====== DATA FOR THIS TASK ======

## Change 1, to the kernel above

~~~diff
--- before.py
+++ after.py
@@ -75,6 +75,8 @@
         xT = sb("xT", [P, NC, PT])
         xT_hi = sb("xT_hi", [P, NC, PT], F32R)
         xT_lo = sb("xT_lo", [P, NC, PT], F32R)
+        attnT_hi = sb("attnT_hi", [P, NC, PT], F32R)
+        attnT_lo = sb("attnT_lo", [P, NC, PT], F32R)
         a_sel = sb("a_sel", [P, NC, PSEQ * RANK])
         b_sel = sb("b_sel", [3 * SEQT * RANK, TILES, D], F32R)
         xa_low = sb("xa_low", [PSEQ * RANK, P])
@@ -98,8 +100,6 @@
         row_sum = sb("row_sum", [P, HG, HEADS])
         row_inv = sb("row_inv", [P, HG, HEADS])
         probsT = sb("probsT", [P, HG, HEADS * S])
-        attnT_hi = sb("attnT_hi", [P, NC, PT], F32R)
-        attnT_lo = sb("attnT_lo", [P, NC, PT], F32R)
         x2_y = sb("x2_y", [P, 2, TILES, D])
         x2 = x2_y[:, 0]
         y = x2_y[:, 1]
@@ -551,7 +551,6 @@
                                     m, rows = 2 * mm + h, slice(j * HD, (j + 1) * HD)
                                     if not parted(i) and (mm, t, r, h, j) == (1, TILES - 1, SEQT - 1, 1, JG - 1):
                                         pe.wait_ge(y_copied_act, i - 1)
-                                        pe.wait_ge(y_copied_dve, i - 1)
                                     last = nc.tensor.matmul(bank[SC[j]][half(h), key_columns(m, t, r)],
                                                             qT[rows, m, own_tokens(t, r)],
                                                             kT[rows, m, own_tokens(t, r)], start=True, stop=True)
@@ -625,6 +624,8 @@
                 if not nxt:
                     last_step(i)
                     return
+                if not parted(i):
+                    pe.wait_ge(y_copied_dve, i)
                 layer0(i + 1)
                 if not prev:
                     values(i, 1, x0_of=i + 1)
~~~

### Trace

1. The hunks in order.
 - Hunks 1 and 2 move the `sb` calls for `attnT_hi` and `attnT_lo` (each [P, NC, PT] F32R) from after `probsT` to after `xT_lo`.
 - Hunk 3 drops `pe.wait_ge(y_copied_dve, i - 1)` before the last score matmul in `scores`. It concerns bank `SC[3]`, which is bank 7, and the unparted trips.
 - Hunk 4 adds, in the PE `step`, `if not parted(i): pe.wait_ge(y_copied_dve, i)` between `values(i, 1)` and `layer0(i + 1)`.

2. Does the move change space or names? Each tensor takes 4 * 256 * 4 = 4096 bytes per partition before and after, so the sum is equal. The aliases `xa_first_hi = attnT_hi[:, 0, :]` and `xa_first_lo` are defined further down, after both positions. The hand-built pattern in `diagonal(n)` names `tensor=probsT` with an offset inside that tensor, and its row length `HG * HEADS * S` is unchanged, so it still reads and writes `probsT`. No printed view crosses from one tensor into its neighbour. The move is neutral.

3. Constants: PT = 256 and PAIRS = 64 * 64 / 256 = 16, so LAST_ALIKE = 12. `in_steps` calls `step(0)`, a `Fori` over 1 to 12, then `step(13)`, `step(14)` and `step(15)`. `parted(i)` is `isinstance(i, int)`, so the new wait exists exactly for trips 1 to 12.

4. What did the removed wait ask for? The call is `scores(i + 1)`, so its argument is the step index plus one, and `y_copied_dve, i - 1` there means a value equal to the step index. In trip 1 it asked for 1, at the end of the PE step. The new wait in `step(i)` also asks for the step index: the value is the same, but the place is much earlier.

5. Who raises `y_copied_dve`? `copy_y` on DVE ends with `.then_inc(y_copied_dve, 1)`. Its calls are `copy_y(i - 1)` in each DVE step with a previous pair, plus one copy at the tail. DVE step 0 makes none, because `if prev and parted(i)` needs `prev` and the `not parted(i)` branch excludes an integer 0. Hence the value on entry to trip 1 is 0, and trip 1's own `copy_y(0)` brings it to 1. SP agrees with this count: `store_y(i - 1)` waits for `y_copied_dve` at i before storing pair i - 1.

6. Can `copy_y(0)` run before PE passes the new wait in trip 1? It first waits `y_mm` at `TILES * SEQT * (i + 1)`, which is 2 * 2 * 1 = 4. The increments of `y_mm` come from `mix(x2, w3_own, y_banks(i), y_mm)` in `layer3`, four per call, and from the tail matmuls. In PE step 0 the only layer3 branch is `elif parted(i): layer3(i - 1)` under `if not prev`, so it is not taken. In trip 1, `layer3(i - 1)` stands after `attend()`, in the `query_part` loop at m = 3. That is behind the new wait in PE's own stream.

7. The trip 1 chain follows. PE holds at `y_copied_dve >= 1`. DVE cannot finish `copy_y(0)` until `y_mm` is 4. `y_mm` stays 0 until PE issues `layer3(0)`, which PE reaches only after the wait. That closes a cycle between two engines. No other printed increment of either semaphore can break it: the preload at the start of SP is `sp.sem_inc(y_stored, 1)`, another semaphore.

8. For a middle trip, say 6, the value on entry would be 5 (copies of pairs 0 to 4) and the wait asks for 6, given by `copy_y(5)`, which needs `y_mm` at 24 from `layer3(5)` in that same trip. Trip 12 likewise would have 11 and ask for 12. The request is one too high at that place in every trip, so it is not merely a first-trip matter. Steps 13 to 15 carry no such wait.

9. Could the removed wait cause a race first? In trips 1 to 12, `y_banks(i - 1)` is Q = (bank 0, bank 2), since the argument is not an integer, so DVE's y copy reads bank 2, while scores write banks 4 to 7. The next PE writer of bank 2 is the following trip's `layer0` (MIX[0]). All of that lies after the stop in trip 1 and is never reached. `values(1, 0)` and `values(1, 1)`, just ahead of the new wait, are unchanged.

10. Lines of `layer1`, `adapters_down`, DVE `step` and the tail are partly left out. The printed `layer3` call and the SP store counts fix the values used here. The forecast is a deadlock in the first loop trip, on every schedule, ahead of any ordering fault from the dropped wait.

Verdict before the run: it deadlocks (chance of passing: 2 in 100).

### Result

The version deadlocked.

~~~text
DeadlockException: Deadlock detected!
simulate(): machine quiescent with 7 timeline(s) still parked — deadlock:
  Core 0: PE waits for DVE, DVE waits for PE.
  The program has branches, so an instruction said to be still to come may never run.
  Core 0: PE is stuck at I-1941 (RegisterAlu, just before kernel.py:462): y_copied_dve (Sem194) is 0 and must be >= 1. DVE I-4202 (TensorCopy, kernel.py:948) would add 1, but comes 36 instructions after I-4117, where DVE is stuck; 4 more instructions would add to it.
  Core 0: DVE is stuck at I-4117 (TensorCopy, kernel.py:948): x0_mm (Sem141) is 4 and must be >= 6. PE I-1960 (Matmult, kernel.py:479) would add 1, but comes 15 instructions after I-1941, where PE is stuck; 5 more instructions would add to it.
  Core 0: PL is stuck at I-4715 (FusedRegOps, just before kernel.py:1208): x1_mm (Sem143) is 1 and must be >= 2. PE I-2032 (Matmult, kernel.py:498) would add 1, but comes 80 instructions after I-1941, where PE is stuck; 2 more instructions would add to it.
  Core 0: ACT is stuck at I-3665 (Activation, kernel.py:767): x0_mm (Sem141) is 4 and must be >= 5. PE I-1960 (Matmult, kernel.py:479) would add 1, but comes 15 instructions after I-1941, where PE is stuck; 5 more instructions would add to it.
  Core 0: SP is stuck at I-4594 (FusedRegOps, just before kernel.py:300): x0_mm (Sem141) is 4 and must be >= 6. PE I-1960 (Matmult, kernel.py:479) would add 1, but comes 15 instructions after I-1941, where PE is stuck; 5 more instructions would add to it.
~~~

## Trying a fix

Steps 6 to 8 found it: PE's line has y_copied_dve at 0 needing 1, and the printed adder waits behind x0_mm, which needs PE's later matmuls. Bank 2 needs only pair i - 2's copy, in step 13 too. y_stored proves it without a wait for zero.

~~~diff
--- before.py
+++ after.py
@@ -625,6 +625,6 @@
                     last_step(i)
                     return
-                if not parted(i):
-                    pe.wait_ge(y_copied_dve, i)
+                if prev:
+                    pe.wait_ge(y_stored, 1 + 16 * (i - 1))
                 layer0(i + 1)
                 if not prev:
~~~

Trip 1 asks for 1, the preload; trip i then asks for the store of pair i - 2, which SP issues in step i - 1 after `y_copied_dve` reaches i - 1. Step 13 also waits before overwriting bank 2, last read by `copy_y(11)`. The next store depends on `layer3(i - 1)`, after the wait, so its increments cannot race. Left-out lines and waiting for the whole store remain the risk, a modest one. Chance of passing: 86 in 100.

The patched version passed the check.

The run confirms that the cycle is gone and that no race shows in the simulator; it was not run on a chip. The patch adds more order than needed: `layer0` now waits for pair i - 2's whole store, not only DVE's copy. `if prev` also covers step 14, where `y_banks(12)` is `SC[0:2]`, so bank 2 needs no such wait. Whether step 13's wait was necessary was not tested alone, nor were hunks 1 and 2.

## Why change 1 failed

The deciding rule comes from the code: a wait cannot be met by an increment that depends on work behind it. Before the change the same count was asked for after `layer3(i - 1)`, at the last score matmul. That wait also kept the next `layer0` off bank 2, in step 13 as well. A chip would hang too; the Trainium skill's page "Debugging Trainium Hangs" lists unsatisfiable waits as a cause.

======

In the entries above, find the line holding "y = x2_y[:, 1]" and the line holding "pe.wait_ge(y_copied_act, i - 1)"; print both of them and every line between, exactly, and nothing else.

ANSWER SPACE:
         y = x2_y[:, 1]
@@ -551,7 +551,6 @@
                                     m, rows = 2 * mm + h, slice(j * HD, (j + 1) * HD)
                                     if not parted(i) and (mm, t, r, h, j) == (1, TILES - 1, SEQT - 1, 1, JG - 1):
                                         pe.wait_ge(y_copied_act, i - 1)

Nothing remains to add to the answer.